Prompt: Check each line of the entries below for the word "units", and copy out the ones that have it.

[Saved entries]
------------------------------------

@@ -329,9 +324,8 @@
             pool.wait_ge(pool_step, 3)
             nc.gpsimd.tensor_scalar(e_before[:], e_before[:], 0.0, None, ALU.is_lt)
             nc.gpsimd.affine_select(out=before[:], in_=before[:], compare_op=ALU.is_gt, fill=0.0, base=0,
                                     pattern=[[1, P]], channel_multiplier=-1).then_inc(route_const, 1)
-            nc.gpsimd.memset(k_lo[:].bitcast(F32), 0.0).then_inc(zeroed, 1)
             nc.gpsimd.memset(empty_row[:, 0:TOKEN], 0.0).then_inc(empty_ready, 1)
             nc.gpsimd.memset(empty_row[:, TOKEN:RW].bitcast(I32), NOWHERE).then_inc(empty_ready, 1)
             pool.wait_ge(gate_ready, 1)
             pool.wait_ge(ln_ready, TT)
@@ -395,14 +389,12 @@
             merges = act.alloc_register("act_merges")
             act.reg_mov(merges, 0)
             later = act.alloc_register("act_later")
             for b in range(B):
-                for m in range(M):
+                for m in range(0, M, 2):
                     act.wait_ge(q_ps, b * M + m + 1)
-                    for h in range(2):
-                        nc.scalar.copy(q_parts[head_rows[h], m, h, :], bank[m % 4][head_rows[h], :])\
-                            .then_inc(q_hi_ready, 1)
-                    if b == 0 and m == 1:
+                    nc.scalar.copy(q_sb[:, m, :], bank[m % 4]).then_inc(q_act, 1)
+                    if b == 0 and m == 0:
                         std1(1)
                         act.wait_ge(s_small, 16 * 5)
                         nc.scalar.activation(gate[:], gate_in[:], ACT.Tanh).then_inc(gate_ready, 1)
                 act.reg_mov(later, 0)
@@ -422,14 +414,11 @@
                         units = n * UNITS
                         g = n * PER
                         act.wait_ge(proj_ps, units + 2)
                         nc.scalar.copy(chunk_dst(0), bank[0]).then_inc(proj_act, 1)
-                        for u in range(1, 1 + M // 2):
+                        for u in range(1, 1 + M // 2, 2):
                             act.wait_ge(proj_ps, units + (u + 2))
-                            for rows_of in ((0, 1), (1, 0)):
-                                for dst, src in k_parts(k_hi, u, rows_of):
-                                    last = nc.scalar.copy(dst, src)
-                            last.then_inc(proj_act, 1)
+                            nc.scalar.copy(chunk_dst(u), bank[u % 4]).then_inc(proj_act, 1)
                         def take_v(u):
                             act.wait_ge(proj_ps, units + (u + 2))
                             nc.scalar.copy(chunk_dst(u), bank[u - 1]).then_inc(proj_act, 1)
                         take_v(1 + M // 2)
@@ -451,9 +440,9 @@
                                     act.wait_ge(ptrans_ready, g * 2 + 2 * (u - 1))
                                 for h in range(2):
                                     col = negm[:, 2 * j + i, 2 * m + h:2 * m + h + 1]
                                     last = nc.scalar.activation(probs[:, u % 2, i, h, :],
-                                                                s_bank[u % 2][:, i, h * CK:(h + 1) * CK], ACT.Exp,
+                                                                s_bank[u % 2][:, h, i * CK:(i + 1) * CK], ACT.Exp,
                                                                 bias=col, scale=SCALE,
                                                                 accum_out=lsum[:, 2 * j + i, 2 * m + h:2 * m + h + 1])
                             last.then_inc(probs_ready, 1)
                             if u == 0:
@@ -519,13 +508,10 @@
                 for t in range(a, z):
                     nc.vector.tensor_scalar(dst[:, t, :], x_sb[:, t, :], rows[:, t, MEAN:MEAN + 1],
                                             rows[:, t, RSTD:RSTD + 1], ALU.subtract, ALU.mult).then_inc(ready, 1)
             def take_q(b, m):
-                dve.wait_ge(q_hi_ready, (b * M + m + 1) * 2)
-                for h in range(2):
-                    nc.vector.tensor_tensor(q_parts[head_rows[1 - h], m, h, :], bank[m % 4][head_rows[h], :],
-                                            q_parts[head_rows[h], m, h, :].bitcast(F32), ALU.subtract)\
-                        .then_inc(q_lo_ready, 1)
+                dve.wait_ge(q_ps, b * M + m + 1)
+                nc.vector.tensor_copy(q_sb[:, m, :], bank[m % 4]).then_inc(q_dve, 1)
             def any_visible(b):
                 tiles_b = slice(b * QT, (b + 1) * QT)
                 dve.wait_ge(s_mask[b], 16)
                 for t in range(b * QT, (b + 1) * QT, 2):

------------------------------------

Completed exercise:
                         units = n * UNITS
                         act.wait_ge(proj_ps, units + 2)
                             act.wait_ge(proj_ps, units + (u + 2))
                             act.wait_ge(proj_ps, units + (u + 2))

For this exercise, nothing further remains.